TO DO
Copy nothing but the lines below running from the line containing "s=3 and s=4." through the line containing "5. Pool at s=0.", both end lines included.

EXERCISE MATERIALS START

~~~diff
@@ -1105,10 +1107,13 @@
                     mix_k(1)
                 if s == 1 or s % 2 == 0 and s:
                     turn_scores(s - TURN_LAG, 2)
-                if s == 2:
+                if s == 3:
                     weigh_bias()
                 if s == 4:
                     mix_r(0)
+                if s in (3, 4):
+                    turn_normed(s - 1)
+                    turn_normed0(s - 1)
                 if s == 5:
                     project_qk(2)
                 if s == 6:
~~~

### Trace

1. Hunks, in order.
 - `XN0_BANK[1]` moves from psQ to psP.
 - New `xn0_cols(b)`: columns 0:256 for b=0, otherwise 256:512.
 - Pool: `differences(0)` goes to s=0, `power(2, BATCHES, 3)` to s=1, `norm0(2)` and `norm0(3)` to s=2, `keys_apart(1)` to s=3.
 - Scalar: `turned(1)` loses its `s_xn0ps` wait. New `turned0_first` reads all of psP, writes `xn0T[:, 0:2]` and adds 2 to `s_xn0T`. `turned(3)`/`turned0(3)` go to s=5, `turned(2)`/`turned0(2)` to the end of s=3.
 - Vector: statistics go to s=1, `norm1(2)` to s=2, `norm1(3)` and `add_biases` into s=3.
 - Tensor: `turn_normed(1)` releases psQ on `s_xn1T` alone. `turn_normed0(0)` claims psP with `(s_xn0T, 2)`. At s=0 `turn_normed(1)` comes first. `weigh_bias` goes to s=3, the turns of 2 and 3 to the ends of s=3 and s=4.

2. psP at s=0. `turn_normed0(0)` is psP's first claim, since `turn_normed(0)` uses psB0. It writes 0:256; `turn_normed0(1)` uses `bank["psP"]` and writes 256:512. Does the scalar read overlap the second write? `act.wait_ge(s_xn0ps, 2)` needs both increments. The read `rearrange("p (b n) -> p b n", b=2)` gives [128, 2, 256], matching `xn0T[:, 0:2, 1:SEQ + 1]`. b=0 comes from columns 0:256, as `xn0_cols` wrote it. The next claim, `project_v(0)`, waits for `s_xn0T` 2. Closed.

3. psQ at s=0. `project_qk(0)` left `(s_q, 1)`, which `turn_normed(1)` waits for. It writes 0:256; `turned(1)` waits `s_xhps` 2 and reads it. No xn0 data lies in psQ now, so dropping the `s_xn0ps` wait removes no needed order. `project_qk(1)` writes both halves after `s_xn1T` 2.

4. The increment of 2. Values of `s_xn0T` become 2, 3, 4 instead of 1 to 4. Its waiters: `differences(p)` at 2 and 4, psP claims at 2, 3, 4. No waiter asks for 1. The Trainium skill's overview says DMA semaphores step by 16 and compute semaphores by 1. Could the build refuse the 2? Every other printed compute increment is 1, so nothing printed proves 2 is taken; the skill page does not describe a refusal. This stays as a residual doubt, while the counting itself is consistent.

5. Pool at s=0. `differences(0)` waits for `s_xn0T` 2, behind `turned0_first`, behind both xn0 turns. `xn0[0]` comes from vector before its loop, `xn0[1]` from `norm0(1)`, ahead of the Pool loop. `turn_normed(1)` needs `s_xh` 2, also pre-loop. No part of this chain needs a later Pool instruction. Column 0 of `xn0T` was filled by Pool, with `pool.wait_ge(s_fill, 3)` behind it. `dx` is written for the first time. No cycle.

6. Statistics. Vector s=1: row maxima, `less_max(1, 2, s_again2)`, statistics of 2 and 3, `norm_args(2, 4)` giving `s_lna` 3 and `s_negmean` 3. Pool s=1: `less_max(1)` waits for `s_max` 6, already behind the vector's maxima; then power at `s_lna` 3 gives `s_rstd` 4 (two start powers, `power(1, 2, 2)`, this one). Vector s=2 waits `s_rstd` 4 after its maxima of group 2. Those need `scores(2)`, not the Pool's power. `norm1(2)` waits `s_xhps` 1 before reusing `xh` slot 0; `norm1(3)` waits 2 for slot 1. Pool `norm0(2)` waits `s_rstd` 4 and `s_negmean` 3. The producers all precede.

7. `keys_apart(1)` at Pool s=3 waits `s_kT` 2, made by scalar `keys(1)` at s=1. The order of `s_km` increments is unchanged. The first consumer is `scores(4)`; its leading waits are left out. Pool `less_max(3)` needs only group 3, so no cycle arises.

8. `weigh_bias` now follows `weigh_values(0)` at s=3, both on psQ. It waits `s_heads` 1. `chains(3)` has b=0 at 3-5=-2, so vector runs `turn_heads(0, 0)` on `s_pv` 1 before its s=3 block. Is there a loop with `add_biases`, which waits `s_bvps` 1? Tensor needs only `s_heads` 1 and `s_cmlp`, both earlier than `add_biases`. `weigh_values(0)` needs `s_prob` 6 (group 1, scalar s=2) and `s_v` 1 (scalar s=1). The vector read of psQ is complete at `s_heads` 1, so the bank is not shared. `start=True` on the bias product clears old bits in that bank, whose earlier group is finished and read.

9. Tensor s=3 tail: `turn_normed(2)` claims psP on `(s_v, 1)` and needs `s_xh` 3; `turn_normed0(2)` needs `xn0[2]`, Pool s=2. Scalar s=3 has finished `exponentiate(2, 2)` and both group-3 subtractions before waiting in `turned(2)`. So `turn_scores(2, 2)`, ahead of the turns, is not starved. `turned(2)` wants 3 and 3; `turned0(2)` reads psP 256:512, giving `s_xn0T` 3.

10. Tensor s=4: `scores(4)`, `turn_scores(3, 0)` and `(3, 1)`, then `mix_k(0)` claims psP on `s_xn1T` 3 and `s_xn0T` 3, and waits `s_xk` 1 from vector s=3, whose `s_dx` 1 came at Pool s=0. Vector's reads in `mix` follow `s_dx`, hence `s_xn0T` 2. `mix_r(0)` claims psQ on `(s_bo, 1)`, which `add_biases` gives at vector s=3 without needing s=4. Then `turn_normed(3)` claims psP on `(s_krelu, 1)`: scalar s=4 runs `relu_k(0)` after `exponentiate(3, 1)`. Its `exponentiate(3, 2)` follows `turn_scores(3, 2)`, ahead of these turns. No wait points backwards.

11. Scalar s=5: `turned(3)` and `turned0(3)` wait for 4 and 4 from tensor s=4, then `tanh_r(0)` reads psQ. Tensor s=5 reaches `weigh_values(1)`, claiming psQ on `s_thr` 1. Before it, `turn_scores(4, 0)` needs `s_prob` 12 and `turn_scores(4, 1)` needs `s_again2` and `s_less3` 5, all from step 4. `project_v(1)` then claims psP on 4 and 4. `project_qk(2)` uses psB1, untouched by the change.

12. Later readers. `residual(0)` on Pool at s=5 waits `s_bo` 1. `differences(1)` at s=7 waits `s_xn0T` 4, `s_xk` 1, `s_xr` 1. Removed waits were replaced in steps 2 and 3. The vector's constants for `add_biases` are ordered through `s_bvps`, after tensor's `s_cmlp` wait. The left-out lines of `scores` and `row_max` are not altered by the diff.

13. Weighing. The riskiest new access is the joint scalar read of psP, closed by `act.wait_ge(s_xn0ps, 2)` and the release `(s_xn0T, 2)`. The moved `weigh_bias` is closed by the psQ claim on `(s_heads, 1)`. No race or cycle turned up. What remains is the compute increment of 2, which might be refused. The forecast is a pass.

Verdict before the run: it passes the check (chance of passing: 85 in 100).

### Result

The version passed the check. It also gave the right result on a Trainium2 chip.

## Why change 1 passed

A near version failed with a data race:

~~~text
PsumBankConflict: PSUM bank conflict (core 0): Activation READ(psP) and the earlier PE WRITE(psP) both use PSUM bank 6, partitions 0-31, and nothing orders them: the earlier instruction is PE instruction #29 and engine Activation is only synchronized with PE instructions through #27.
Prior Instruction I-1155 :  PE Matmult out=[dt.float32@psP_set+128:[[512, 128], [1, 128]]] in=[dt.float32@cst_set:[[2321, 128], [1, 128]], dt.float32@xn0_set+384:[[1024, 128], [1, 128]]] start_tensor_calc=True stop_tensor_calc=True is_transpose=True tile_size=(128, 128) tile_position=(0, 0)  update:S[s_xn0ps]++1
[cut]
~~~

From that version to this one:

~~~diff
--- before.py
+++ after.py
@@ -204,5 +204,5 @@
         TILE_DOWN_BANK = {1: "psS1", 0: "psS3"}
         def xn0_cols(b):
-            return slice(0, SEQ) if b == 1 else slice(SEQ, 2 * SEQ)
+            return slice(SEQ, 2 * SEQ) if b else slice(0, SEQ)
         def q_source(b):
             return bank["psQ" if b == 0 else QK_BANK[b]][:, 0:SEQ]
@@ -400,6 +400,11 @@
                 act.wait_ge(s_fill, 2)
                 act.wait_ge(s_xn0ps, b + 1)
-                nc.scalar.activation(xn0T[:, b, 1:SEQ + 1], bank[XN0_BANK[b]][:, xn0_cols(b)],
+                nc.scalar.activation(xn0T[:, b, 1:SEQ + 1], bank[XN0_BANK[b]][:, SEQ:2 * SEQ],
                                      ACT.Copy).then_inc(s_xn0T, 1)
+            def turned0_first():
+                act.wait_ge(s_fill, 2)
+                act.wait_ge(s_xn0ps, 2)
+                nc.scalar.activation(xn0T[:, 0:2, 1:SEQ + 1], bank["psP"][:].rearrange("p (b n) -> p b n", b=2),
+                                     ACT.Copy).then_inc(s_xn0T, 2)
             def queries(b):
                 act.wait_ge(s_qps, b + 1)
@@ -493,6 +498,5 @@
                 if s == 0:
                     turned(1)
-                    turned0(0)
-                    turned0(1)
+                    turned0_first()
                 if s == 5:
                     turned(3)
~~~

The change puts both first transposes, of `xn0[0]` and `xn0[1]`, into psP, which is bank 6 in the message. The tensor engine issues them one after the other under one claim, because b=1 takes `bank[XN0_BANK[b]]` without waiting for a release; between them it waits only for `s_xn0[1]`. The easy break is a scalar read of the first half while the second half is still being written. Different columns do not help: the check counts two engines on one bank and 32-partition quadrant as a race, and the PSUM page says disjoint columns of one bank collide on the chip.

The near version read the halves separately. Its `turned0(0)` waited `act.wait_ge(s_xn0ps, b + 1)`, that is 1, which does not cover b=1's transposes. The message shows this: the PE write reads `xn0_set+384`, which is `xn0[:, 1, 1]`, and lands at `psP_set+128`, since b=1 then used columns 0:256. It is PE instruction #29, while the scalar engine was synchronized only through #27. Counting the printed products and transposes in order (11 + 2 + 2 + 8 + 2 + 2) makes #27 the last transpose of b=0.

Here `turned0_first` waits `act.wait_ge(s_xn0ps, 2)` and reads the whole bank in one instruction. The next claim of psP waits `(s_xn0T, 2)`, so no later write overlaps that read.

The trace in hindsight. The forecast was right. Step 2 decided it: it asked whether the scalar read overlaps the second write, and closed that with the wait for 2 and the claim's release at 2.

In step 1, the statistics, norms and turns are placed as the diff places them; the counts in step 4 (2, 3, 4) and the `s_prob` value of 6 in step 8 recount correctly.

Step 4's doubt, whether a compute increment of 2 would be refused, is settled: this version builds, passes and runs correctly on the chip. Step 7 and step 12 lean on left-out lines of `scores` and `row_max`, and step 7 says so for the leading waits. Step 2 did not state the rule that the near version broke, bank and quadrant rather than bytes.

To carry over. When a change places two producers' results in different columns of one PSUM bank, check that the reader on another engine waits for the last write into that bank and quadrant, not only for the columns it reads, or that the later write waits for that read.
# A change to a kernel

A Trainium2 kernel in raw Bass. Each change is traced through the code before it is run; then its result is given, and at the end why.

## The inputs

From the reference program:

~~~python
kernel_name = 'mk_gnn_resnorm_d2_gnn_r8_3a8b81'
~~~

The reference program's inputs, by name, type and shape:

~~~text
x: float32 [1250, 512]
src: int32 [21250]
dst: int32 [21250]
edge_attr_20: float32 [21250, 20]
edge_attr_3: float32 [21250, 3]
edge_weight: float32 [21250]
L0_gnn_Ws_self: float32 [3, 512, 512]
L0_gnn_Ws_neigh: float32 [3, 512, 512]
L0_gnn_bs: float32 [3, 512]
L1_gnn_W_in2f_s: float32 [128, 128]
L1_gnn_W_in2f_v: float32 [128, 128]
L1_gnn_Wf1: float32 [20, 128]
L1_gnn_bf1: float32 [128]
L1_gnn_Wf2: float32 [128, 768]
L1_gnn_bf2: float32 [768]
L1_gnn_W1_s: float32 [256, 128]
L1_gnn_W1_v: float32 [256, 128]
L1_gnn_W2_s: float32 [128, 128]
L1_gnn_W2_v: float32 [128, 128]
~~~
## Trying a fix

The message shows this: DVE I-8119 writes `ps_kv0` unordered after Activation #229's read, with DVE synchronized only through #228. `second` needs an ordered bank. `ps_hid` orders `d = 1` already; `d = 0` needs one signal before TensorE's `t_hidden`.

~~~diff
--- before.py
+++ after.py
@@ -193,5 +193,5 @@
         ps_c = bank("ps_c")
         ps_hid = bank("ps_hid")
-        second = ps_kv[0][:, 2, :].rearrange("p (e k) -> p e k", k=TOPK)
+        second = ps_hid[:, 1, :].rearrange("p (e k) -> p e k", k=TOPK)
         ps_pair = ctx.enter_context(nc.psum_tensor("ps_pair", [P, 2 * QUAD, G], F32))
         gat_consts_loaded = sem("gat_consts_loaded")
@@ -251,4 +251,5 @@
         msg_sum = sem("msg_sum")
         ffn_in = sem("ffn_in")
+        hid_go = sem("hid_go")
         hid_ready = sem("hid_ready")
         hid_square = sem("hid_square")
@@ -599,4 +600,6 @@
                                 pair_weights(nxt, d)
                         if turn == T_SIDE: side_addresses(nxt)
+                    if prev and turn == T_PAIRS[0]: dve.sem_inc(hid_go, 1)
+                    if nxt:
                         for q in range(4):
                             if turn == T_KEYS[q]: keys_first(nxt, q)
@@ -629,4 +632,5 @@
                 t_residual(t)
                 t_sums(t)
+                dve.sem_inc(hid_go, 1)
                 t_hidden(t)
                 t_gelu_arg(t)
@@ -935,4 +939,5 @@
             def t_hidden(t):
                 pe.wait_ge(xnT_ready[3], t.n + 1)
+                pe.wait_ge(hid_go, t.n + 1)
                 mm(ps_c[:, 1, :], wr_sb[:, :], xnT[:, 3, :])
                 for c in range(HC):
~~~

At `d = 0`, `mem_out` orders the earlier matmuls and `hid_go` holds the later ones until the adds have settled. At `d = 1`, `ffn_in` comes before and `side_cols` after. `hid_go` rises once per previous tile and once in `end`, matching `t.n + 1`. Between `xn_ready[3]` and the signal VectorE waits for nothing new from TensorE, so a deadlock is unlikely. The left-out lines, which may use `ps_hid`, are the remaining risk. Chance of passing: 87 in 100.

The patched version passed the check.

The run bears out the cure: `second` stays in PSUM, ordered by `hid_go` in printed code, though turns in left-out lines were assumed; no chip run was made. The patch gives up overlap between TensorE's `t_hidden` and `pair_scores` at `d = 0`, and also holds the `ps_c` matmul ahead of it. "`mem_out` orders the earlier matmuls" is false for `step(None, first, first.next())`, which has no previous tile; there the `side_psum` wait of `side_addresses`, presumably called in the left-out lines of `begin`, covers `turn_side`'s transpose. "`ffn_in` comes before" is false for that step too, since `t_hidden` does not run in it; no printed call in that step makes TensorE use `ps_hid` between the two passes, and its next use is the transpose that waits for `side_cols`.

EXERCISE MATERIALS END

ANSWER FOR THIS EXERCISE
 - Tensor: `turn_normed(1)` releases psQ on `s_xn1T` alone. `turn_normed0(0)` claims psP with `(s_xn0T, 2)`. At s=0 `turn_normed(1)` comes first. `weigh_bias` goes to s=3, the turns of 2 and 3 to the ends of s=3 and s=4.

2. psP at s=0. `turn_normed0(0)` is psP's first claim, since `turn_normed(0)` uses psB0. It writes 0:256; `turn_normed0(1)` uses `bank["psP"]` and writes 256:512. Does the scalar read overlap the second write? `act.wait_ge(s_xn0ps, 2)` needs both increments. The read `rearrange("p (b n) -> p b n", b=2)` gives [128, 2, 256], matching `xn0T[:, 0:2, 1:SEQ + 1]`. b=0 comes from columns 0:256, as `xn0_cols` wrote it. The next claim, `project_v(0)`, waits for `s_xn0T` 2. Closed.

3. psQ at s=0. `project_qk(0)` left `(s_q, 1)`, which `turn_normed(1)` waits for. It writes 0:256; `turned(1)` waits `s_xhps` 2 and reads it. No xn0 data lies in psQ now, so dropping the `s_xn0ps` wait removes no needed order. `project_qk(1)` writes both halves after `s_xn1T` 2.

4. The increment of 2. Values of `s_xn0T` become 2, 3, 4 instead of 1 to 4. Its waiters: `differences(p)` at 2 and 4, psP claims at 2, 3, 4. No waiter asks for 1. The Trainium skill's overview says DMA semaphores step by 16 and compute semaphores by 1. Could the build refuse the 2? Every other printed compute increment is 1, so nothing printed proves 2 is taken; the skill page does not describe a refusal. This stays as a residual doubt, while the counting itself is consistent.

5. Pool at s=0. `differences(0)` waits for `s_xn0T` 2, behind `turned0_first`, behind both xn0 turns. `xn0[0]` comes from vector before its loop, `xn0[1]` from `norm0(1)`, ahead of the Pool loop. `turn_normed(1)` needs `s_xh` 2, also pre-loop. No part of this chain needs a later Pool instruction. Column 0 of `xn0T` was filled by Pool, with `pool.wait_ge(s_fill, 3)` behind it. `dx` is written for the first time. No cycle.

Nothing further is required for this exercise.